* _Task requirements_: The records below hold a stretch from the line with "pool.wait_ge(rep_ready, 2 * BY_PE + 2)" through the line with "dve.wait_ge(cond_ready, 1)"; return exactly those lines, ends included, and nothing more.

* _Material for this exercise_:
------------

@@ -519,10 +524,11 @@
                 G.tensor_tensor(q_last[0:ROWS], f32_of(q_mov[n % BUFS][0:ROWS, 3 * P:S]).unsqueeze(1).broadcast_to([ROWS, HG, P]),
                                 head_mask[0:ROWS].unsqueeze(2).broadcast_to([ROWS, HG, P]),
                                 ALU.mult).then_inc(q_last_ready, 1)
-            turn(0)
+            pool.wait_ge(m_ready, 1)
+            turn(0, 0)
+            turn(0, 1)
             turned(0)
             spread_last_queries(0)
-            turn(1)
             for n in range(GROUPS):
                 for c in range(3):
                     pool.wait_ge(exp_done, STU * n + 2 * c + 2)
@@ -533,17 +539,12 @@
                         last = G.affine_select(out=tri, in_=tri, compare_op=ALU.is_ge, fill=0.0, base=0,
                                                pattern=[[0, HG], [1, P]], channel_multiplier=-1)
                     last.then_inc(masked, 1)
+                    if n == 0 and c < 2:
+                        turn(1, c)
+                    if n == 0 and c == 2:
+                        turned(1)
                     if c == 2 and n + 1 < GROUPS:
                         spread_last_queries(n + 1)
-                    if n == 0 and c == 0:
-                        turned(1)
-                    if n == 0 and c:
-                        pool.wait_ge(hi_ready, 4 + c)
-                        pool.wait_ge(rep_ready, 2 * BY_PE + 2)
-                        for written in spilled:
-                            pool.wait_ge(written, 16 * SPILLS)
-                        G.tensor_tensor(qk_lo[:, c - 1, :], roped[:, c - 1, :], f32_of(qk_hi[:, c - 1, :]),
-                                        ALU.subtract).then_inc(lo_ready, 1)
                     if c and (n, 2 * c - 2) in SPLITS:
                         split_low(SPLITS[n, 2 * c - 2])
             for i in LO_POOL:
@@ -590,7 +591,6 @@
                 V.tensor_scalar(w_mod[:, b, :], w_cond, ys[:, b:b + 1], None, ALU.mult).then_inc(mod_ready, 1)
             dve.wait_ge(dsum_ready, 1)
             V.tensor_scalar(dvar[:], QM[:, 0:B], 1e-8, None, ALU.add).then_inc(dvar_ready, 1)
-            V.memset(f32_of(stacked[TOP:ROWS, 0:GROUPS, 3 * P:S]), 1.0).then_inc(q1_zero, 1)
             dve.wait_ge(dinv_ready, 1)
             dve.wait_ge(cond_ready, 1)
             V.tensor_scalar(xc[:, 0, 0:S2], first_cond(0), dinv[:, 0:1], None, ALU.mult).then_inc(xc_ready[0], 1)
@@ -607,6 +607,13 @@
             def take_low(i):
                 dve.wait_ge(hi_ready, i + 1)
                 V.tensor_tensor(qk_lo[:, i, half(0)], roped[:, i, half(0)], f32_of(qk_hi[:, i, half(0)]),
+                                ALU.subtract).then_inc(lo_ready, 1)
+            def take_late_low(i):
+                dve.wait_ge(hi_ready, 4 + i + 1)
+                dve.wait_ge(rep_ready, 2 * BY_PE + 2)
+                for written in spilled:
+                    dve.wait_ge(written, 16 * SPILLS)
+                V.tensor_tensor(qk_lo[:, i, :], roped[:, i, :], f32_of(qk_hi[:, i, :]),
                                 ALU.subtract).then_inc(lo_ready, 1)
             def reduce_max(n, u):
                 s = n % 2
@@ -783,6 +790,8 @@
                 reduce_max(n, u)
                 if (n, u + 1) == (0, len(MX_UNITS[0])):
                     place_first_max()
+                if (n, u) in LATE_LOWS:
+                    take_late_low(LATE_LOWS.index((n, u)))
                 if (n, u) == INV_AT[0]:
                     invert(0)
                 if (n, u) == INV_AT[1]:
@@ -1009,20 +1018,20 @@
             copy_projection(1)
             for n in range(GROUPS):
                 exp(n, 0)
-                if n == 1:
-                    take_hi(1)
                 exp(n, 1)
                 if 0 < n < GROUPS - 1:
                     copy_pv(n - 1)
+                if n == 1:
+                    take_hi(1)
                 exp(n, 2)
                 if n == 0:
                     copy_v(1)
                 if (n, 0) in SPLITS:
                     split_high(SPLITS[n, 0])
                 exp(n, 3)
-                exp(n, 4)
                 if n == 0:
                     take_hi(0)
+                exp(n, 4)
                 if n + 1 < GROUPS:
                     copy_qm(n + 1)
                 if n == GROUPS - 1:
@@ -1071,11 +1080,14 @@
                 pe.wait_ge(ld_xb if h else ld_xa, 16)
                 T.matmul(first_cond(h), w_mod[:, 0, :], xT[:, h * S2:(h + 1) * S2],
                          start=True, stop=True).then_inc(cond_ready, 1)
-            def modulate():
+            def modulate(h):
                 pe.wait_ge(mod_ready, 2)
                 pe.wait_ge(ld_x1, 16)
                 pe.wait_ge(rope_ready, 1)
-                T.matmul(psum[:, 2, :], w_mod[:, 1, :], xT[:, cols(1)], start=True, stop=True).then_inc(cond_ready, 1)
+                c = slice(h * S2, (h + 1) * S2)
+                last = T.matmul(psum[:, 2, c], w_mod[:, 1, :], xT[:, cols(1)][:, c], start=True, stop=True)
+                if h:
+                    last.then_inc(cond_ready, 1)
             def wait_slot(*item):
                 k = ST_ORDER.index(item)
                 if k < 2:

------------

* _Exercise result_:
-                        pool.wait_ge(rep_ready, 2 * BY_PE + 2)
-                        for written in spilled:
-                            pool.wait_ge(written, 16 * SPILLS)
-                        G.tensor_tensor(qk_lo[:, c - 1, :], roped[:, c - 1, :], f32_of(qk_hi[:, c - 1, :]),
-                                        ALU.subtract).then_inc(lo_ready, 1)
                     if c and (n, 2 * c - 2) in SPLITS:
                         split_low(SPLITS[n, 2 * c - 2])
             for i in LO_POOL:
@@ -590,7 +591,6 @@
                 V.tensor_scalar(w_mod[:, b, :], w_cond, ys[:, b:b + 1], None, ALU.mult).then_inc(mod_ready, 1)
             dve.wait_ge(dsum_ready, 1)
             V.tensor_scalar(dvar[:], QM[:, 0:B], 1e-8, None, ALU.add).then_inc(dvar_ready, 1)
-            V.memset(f32_of(stacked[TOP:ROWS, 0:GROUPS, 3 * P:S]), 1.0).then_inc(q1_zero, 1)
             dve.wait_ge(dinv_ready, 1)
             dve.wait_ge(cond_ready, 1)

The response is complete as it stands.